The Mystery of Big Island (Part Two)

Almost three months ago to this day, readers, I introduced you to a local puzzle that I was hoping to solve. Big Island, to catch you up, is a modest chunk of river valley wilderness with a backstory that both intrigued the explorer in me and piqued the curious pathfinder that lives in the uncaged corners of my soul.

I live a short(ish) walk from the winding North Saskatchewan River, a silty mountain-fed prairie waterway that snakes its way across the province and bisects the city in which I live.

If you recall, the city leaders have built policy around the idea of preserving what they term a “ribbon of green” that is our river valley. They do this as a system of trails and public parks rivaling the accessible and recreational natural areas of most cities around the world. In fact, many locals often use the comparison to NYC’s Central Park of which Edmonton’s river valley is approximately twenty-two times the size, but spread across nearly fifty kilometers of riverbanks. Of course, preserving a public green space in the middle of Manhattan is a whole different scale of forethought compared to us just avoiding putting some suburban houses on the unpredictable steep cliffs and sandy soil sides of a prairie river, but don’t say that too loudly if you come to visit our river trails.

I’ve had it in my head to explore south of this preserved system and beyond the city borders, particularly so when I learned that a few kilometers past the so-called “end of the trail” is an oxbow formation in the land, a place where the river once sharply bent and carved off a little bubble of land but has long since shortcut and left a quasi-island nestled into the edge of the same river valley.

I’ve got maps and diagrams to explain all this in part one, and it is where I also explain that this little oxbow island, named Big Island, has a long secret local history and is now slated to become officially protected with a provincial park designation.

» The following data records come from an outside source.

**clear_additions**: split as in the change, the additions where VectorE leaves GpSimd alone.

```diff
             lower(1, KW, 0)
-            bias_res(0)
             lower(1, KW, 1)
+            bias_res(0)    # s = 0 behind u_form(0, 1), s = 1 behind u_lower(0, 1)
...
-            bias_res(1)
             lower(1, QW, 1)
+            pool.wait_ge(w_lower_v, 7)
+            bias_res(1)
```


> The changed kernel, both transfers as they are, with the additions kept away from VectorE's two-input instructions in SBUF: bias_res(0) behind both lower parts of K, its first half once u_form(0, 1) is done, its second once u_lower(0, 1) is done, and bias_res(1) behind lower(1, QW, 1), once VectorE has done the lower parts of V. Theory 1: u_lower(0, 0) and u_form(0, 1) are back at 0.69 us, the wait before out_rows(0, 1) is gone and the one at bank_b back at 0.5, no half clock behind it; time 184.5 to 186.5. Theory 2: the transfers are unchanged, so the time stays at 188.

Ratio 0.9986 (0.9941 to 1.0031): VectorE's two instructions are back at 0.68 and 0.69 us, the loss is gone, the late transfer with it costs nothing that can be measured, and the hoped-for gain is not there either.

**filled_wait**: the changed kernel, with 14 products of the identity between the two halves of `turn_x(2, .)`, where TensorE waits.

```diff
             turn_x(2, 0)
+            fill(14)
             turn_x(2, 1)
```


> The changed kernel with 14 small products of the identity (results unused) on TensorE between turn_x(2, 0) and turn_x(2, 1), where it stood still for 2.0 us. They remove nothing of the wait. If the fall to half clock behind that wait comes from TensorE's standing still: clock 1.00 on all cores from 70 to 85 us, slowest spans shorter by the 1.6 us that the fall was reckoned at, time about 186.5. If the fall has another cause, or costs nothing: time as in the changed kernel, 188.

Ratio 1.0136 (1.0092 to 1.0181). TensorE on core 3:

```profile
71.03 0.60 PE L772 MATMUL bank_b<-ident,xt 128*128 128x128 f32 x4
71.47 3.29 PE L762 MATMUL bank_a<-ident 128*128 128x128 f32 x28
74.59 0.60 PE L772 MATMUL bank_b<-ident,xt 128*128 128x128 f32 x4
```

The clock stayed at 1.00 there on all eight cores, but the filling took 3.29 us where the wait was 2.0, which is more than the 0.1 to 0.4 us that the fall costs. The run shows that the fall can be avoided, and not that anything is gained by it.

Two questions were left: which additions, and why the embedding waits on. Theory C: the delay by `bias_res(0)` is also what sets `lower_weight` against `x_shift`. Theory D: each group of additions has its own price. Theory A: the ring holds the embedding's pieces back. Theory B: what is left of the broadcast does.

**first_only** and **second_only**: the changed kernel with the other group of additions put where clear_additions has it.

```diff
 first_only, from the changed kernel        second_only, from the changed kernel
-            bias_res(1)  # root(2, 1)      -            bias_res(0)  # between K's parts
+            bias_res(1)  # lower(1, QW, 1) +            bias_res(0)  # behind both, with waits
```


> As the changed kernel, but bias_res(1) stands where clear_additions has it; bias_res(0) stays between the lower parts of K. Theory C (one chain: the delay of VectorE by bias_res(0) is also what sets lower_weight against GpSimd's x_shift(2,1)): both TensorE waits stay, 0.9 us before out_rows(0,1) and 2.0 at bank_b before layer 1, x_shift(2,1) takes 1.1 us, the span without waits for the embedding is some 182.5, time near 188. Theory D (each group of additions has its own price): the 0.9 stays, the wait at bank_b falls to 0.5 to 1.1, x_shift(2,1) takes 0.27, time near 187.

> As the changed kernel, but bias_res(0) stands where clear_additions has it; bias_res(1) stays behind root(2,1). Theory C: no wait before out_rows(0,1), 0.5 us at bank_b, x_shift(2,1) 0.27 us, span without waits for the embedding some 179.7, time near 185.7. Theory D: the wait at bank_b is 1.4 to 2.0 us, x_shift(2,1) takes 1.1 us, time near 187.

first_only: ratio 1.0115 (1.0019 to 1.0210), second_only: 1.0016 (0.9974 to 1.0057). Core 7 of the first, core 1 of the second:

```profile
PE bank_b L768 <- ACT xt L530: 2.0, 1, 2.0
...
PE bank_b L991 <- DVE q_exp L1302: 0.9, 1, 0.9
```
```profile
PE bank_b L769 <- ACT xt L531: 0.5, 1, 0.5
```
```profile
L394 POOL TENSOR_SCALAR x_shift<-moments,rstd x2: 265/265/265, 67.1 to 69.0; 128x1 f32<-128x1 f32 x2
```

All this, and yet no one really knows how to get there.

Of Adventure Runs

Having discovered that such a mystery exists, I got it into my head to find a way to visit.

This past Wednesday evening I proposed an adventure to my running crew. Each Wednesday over the summer, after all, we meet to do an exploration run of some bit of local trail that few of us have previously visited. I asked, with couched expectations, if anyone was interested in trying to find a trail to Big Island.

There were five of us who broke from the even, clear asphalt shortly after seven that evening, and climbed into a narrow stretch of single-track trail leading into the river valley woods along a route I’d often seen but never travelled.

The heat was still lingering with a sweltering, humid hot that made the rolling trails even more of a challenge than they should have been. Yet, the rough trail, unchecked by anyone but the more hardcore of local adventurers, was mere scrambles of dirt and roots and bits of low vegetation swatting our ankles as we ran by trying not to trip or stumble down a steep bit of path and often grabbing onto trees or branches to keep from a fall.

This path towards Big Island was not well-worn.

And in fact, this turned out to not be a path to Big Island at all.

With our phones in hand we plotted our location in the GPS map comparing our real time adventure to a satellite map of our intended destination. We estimated that at our nearest we were merely five hundred meters away from the shores of Big Island. But the path degraded into near non-existence, become a dense shrub-lined fox run at best, and at worst an anthill-infested maze not intended for a bunch of ill prepared runners in running shorts on a weekday evening schedule.

We turned back, unable to reach our destination on the first attempt, everyone a bit disappointed but beyond fine with the adventure and attempt. Meanwhile I secretly plotted how part three of this mystery might unfold. Someday.